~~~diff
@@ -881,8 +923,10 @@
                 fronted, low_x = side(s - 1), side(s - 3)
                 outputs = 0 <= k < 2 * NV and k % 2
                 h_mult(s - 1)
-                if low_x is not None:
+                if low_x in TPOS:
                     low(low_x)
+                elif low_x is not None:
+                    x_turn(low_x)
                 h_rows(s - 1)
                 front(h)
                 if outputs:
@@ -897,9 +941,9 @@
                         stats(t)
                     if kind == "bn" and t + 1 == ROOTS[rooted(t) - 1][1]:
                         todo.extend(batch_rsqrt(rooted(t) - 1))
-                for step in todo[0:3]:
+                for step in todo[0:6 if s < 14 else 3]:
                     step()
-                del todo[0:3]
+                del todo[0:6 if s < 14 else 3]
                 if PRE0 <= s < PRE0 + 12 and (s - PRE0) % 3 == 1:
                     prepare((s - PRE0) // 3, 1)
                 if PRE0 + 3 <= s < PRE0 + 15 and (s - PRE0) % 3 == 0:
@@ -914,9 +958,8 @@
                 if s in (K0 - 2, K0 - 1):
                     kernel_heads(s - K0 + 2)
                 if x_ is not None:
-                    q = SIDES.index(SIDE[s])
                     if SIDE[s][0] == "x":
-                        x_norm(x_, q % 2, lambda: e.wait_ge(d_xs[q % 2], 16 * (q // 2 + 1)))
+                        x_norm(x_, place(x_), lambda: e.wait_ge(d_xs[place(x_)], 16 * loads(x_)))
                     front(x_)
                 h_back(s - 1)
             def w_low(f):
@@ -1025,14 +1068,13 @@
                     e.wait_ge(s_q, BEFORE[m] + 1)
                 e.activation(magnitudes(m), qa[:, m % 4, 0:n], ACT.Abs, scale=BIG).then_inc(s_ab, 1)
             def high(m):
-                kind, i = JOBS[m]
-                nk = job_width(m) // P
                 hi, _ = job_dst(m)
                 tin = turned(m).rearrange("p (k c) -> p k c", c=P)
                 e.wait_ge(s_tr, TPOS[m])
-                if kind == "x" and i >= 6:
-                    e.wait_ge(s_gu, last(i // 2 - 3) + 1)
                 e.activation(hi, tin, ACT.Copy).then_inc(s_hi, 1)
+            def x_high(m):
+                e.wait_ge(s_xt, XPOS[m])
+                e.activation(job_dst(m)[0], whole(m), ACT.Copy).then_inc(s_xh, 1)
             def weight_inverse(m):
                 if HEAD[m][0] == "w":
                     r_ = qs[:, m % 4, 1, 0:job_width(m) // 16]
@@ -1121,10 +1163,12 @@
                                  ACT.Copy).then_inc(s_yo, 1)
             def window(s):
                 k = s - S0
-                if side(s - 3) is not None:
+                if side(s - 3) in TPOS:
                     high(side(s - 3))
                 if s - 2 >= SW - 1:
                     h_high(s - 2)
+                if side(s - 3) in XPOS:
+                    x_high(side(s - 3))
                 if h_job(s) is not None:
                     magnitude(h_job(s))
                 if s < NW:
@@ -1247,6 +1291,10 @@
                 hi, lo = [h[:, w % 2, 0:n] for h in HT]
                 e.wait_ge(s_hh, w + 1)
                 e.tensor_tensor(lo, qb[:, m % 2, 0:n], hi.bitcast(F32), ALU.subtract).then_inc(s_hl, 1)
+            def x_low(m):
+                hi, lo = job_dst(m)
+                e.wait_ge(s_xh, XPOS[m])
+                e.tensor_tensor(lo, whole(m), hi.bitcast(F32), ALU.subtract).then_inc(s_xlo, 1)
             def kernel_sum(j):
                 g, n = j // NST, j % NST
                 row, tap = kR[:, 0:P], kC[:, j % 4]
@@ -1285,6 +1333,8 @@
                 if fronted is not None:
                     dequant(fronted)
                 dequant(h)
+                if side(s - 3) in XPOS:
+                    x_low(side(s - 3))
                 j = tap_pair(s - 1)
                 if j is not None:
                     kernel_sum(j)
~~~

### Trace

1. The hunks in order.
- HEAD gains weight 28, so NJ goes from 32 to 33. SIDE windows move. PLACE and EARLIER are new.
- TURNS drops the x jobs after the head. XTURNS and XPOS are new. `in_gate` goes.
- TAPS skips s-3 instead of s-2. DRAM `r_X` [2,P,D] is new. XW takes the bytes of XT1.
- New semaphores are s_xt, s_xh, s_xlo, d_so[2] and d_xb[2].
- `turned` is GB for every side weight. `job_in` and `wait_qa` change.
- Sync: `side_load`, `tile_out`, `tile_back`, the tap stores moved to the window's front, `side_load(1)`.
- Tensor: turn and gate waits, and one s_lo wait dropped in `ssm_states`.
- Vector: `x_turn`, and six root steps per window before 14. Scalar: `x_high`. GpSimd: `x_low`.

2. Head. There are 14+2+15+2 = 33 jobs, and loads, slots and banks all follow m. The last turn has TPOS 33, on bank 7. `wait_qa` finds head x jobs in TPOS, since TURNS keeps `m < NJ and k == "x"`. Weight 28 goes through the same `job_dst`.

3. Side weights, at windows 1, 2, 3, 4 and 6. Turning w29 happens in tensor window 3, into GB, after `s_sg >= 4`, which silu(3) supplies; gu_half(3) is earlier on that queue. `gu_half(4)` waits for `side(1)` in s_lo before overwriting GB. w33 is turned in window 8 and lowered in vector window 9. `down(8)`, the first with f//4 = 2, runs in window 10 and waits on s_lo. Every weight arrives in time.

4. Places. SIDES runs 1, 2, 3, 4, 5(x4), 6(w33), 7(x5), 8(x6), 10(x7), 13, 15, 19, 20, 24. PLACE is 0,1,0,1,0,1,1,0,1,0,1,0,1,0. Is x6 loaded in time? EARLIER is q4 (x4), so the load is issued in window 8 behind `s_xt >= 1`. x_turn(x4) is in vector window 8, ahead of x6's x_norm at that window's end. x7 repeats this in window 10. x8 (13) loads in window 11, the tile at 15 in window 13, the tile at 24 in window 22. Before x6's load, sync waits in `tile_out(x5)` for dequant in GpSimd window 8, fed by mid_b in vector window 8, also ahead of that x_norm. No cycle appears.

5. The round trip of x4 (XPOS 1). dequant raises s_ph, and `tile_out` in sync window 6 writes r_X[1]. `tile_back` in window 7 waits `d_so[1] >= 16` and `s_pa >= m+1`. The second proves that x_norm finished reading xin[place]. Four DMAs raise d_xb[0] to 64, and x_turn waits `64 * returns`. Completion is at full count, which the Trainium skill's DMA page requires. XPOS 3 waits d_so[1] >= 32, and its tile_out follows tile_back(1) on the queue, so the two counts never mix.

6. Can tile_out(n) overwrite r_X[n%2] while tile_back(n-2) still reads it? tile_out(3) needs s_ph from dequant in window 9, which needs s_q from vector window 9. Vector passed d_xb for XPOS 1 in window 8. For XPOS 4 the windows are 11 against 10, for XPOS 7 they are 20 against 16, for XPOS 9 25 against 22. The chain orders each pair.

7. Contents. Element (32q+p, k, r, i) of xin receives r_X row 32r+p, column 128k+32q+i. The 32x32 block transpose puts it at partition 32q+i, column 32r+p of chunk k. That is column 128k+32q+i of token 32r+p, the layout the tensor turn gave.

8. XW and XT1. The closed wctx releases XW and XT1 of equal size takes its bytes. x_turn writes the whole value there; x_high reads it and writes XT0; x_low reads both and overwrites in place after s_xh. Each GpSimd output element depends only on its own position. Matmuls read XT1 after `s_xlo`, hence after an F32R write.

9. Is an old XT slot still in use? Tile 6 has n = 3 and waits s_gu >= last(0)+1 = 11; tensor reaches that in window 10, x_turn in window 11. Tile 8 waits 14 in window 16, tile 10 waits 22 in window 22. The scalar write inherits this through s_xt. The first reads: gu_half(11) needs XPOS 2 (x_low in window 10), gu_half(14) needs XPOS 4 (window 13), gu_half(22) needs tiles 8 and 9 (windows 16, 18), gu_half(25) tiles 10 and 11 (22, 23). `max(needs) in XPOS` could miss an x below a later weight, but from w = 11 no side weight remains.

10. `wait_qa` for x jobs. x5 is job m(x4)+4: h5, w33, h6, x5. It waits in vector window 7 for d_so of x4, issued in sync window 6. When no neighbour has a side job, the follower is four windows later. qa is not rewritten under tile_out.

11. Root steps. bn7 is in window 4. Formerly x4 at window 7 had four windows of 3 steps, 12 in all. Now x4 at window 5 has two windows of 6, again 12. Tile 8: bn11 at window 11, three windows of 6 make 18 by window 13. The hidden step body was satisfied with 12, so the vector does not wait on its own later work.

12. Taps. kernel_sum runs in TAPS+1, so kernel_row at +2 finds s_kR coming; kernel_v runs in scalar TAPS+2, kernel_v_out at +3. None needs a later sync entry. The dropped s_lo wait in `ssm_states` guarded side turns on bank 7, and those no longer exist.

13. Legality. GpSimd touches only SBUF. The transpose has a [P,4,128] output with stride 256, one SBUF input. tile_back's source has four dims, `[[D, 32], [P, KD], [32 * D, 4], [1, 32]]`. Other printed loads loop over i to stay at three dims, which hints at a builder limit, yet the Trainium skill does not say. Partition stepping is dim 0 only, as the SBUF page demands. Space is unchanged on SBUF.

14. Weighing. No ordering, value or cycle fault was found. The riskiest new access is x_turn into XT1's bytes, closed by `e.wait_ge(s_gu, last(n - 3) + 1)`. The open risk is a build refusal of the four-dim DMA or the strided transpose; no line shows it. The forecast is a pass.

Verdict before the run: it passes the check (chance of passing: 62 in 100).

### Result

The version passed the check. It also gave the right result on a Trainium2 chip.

--------------------

→ **What you will do**
Please return every line from the material above where the string "check" occurs.

→ **Solved problem**
Verdict before the run: it passes the check (chance of passing: 62 in 100).
The version passed the check. It also gave the right result on a Trainium2 chip.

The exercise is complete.